Take the entries below and print only the lines from the one with "1. The diff, in order." through the one with "-1e30 fits bf16.", exactly as they stand, both ends included.

*** Opening of Supplied data ***

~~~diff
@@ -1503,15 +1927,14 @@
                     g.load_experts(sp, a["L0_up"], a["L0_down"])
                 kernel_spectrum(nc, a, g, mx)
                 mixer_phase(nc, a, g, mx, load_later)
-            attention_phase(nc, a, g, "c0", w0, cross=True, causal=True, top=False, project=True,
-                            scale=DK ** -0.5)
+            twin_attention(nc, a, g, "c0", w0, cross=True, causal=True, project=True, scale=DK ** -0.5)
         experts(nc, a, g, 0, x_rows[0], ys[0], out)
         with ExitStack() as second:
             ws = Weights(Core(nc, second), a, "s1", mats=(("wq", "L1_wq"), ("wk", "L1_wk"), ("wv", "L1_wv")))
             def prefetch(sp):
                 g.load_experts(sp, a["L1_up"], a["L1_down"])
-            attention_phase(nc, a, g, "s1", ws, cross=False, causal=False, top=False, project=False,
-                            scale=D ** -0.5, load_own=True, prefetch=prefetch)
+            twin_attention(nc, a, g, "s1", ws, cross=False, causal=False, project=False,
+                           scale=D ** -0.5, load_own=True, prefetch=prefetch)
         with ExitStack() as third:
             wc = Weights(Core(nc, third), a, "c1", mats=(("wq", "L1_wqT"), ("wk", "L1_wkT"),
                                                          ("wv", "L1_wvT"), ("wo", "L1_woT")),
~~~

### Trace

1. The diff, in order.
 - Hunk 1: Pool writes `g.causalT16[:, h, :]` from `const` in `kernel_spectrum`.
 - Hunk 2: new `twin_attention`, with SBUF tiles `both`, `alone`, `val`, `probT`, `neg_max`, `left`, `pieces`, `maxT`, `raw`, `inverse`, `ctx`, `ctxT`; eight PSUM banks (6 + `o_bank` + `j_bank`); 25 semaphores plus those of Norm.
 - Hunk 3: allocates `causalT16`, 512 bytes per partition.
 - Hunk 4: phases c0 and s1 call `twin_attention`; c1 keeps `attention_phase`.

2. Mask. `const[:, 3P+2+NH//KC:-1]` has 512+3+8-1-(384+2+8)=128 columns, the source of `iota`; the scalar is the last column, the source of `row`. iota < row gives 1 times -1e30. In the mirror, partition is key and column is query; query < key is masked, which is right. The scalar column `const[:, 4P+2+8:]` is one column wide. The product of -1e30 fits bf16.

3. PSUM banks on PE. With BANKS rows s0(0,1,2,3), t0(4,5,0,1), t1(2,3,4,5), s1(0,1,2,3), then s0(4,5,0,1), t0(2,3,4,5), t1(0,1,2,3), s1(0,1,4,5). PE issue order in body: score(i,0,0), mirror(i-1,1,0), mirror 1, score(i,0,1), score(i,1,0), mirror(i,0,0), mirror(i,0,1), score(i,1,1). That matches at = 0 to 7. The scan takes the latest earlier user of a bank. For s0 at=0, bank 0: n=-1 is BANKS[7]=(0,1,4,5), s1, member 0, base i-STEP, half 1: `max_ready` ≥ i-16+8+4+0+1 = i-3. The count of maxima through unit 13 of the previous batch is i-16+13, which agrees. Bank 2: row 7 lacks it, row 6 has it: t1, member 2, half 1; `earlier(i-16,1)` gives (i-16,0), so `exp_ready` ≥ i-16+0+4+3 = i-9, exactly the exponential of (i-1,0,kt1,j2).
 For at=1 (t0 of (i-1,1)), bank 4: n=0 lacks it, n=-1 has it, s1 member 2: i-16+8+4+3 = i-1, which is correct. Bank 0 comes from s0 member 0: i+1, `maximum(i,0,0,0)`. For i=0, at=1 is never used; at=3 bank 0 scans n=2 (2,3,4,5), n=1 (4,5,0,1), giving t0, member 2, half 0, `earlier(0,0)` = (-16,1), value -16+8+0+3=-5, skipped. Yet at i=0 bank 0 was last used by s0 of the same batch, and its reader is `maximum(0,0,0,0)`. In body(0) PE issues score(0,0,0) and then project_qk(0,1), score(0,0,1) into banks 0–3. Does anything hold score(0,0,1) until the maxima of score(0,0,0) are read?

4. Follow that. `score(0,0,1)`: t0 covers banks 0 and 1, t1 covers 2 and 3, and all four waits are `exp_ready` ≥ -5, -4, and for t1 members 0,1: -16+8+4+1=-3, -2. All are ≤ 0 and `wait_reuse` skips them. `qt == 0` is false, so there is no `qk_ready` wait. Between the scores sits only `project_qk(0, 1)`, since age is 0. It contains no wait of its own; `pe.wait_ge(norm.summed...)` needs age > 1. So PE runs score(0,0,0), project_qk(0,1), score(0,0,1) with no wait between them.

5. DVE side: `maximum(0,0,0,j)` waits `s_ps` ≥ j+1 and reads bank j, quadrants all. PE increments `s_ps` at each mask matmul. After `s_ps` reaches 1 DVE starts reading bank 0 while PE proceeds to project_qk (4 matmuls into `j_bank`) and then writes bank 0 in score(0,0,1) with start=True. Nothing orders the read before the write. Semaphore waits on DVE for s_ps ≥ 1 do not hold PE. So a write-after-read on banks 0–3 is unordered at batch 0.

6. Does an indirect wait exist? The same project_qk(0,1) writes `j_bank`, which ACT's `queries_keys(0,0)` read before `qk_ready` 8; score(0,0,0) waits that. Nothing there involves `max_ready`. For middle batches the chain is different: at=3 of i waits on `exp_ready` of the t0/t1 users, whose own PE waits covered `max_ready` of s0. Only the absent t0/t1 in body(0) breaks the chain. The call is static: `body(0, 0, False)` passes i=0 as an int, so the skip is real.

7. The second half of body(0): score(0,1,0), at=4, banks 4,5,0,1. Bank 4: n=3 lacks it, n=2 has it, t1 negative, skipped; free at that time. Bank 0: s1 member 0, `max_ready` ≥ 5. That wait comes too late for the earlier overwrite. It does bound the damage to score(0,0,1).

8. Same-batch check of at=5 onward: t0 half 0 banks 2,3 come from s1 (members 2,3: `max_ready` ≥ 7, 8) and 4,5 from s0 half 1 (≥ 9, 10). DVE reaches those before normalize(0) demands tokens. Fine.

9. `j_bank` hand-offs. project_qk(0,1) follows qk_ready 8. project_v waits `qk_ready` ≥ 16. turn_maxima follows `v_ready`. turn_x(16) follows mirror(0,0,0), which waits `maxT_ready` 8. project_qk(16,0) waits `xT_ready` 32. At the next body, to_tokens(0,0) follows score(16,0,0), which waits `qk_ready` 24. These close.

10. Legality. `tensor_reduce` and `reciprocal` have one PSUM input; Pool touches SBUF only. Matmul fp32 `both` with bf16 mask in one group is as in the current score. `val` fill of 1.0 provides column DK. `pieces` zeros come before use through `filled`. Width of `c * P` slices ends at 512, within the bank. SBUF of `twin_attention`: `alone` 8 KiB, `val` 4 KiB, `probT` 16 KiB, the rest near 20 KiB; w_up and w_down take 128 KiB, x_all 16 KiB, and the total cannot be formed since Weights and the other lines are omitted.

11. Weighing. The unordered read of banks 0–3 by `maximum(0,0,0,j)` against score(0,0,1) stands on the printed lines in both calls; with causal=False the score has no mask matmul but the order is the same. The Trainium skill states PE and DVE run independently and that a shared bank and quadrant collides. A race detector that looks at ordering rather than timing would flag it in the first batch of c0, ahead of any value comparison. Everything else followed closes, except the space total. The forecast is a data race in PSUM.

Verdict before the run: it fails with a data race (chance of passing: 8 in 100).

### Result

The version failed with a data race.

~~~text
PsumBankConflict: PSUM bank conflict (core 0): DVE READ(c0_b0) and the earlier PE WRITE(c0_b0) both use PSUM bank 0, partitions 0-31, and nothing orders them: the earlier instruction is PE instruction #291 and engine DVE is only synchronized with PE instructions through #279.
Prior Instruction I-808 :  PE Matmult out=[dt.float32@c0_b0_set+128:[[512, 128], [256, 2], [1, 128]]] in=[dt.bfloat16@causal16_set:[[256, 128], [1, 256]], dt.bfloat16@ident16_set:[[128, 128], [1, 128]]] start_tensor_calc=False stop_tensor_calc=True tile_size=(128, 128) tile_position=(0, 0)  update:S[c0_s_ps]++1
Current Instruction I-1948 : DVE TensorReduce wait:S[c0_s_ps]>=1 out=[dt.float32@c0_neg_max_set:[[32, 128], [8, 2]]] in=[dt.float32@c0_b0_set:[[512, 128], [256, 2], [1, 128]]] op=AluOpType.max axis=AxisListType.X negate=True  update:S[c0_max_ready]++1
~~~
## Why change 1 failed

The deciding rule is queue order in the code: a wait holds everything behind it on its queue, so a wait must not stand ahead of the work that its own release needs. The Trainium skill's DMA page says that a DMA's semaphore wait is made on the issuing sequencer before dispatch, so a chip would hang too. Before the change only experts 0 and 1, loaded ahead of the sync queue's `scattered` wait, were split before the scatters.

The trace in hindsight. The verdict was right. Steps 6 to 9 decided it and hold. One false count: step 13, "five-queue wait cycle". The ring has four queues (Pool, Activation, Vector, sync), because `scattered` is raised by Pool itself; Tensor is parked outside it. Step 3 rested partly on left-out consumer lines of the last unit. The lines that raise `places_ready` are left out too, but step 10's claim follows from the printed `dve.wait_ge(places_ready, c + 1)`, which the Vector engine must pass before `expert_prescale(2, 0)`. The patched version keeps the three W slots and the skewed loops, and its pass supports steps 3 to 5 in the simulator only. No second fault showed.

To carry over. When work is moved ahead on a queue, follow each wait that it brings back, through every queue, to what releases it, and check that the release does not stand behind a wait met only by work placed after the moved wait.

*** Close of Supplied data ***

■ Result of this task ■
1. The diff, in order.
 - Hunk 1: Pool writes `g.causalT16[:, h, :]` from `const` in `kernel_spectrum`.
 - Hunk 2: new `twin_attention`, with SBUF tiles `both`, `alone`, `val`, `probT`, `neg_max`, `left`, `pieces`, `maxT`, `raw`, `inverse`, `ctx`, `ctxT`; eight PSUM banks (6 + `o_bank` + `j_bank`); 25 semaphores plus those of Norm.
 - Hunk 3: allocates `causalT16`, 512 bytes per partition.
 - Hunk 4: phases c0 and s1 call `twin_attention`; c1 keeps `attention_phase`.

2. Mask. `const[:, 3P+2+NH//KC:-1]` has 512+3+8-1-(384+2+8)=128 columns, the source of `iota`; the scalar is the last column, the source of `row`. iota < row gives 1 times -1e30. In the mirror, partition is key and column is query; query < key is masked, which is right. The scalar column `const[:, 4P+2+8:]` is one column wide. The product of -1e30 fits bf16.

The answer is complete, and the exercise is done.